Ma'şûku için cân vermeyen
Âşıklık da'vâsı kılmasın

Allah Azze ve Celle, Habîb-i Edîbine âşık, Habîb-i Hudâ Efendimiz de Allahu Teâlâ'ya âşıkdır ve Allah âşıklarının başı Mahbûb-ı Kibriyâ Efendimizdir. Bütün âşıklar, O'nun aşkının mîrasçılarıdırlar, O'nun aşkının mecnûnudurlar. Güneş O'nun aşkı, ay O'nun şevki, yıldızlar O'nun meşkı ile devreder.

Ey âşıkım diyen dervîş! 
O'nun aşkıyla devrân etmez misin? O'nun aşkıyla on sekiz bin âlemi seyrân etmez misin? Onun aşkıyla kuşça cânını kurbân etmez misiniz? Öyleyse gir meydâna ve O'nun aşkıyla devrân et, aşk ile ona seslen, aşk ile onu çağır. Zîrâ gerçek âşık olan dervîşin, eli kârda gönlü yârda olur. Tutduğu iş, yapdığı alışveriş onu Hakk'ın zikrinden alıkoymaz. Gözü, müştâk-ı dîdâr-ı ilâhî ile giryân, gönlü aşk-ı ilâhî ile püryândır.

Gerçek âşık olan dervîşin gözleri Hakk'dan gayrıyı görmez, gönlü Hakk'dan gayrıyı bilmez. Hakk, onun gören gözü, tutan eli ve söyleyen dilidir. Derviş ibn-i vakt olur, terk-i terk ehli bulunur. Dervîşin virdi Allah ism-i celîlidir.
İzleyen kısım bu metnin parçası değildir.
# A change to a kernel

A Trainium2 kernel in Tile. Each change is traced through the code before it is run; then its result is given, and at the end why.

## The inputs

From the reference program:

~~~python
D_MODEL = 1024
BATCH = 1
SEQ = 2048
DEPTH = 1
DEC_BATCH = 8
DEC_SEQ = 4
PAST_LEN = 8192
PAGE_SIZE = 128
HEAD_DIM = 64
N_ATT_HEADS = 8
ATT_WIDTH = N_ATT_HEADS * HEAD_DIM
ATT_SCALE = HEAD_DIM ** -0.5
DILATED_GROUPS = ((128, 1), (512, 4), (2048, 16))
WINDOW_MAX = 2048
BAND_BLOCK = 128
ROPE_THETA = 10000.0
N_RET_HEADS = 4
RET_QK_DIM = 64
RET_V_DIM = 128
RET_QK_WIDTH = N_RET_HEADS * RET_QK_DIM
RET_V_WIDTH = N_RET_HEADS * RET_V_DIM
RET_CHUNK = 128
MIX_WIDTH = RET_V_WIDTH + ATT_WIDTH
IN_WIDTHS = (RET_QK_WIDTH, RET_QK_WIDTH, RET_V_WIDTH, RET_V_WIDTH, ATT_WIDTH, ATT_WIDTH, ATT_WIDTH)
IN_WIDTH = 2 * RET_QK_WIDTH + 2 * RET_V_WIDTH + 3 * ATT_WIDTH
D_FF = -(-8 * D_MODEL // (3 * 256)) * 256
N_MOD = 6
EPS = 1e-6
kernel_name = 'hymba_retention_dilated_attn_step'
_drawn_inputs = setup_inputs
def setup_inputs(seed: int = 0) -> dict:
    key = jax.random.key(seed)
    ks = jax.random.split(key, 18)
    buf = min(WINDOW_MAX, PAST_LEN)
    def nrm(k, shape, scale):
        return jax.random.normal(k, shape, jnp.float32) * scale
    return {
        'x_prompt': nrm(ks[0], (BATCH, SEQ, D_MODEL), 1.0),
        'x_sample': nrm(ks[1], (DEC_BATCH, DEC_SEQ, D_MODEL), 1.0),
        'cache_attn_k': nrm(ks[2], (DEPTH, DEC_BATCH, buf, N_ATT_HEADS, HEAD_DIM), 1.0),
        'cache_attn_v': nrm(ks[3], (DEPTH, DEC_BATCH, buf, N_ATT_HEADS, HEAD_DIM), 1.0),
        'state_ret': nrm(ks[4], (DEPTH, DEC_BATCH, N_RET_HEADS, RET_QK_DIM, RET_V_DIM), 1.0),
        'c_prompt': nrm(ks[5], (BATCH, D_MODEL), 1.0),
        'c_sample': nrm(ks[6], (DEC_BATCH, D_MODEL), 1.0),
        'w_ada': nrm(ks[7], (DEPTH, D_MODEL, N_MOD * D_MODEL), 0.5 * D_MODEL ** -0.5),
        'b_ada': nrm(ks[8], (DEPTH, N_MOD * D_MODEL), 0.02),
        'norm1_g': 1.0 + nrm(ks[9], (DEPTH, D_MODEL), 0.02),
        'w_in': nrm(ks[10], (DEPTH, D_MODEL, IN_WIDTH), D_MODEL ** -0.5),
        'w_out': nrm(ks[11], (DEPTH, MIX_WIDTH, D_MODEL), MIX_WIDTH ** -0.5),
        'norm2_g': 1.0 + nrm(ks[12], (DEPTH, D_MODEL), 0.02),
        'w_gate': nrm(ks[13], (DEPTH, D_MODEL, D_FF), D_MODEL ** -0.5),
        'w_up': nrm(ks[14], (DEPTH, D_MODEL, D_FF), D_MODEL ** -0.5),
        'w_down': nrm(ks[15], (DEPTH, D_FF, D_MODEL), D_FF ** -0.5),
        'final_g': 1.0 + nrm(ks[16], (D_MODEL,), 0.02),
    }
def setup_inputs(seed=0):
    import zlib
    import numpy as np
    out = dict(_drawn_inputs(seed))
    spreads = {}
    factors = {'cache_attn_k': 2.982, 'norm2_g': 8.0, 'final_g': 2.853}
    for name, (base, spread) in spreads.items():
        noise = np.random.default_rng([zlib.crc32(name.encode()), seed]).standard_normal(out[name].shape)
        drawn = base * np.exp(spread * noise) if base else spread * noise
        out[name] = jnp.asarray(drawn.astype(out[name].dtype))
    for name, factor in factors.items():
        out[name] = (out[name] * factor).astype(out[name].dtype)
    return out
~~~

Dervîş, esmâda kalmaz, müsemmâyı bulur, mahbûbuna teslîm olur. Dervîşin, hiçbir kaygusu ve tasası yokdur. Onun yegâne endişesi Hakk'dır, derdi Hakk'dır, dermânı Hakk'dır, devâsı Hakk'dır, da'vâsı Hakk'dır. Dervîş, aşkda yok olmuş, fenâ bulmuşdur, gönlü bir ân için olsun aşkdan ârî kalsa, yaşayamaz.

Dervîşin hayâtı, sıhhati, râhatı aşkdır. Aşk, dervîşi berbâd eder ağlatır, vuslat ise âbâd eder, diriltir. Dervîş vuslatda firkat, firkatde de vuslat bulur. Aşk söyletir, aşk inletir, aşk öldürür, aşk diriltir. Aşk, kişiyi mest ü hayrân eder, gâh olur sultân eder. Aşkın ve âşıkın mezhebi yokdur. Âşık, nereye yönelse ma'şûkuna döner, nerede olursa olsun ma'şûku ile bulunur, nereye giderse ma'şûku ile gider, bir ân bile onsuz yapamaz ve yaşayamaz. Dâimâ ma'şûkunu zikreder, ma'şûku da onu zikreder. Âşık ile ma'şûk, zâkir ile mezkûr, dâima birlikte, her zaman beraberdir. Kişi, sevdiğini çok zikreder. Allahu Teâlâ'ya âşık olan da her zaman ve her yerde O'nu zikreder. Aşkın gereği ve belirtisi budur, aşk bunu gerektirir. Aşk bülbülü, ma'şûkun gül dalında her dem aşkı terennüm eder. 
Aşk, kulu Allahu Sübhânehû ve Teâlâ Hazretlerine yaklaşdırır. Aşk, kula kulluğunu hatırlatır ve ibâdetini artırır. Aşk, riyâ ve süm'ayı kaldırır, sıdk u ihlâsı artırır. Aşk, bütün müşkilleri halleder, kapalı kapılan açdırır. 
Aşk için semâ ref' olunmuş ve yeryüzü döşenmişdir. Aşk için kâinât halk olunmuş ve bezenmişdir. Aşk, çölleri aşdırır, aşk yolculuğunu kolaylaşdırır. Aşk, dağları devirir, bütün engelleri düzlüğe çevirir. Aşk, kalbi nûrlandırır, gönlü sürûrlandırır. Aşk uyutmaz. acıkdırmaz, susatmaz. Aşk ağlatır, aşk söyletir, aşk inletir, aşk dinletir. Bütün güzel san'atları îcâd etdiren aşkdır. Her şey aşk için îcâd olunmuş ve yaratılmışdır. Aşk için harbler olmuş, gözler kanlı gözyaşları ile dolmuşdur. Nice gül yüzlüler, aşk uğrunda sararıp solmuşdur.
Aşk, Ferhad'a dağları deldirmiş, Mecnûn'a kızgın ve ıssız çölleri aşarken kendini bildirmiş, Vâmık'a deryaları aşarken râhat bir nefes aldırmışdır. Aşk, âşık-ı garîbi âşık-ı karîb eylemişdir.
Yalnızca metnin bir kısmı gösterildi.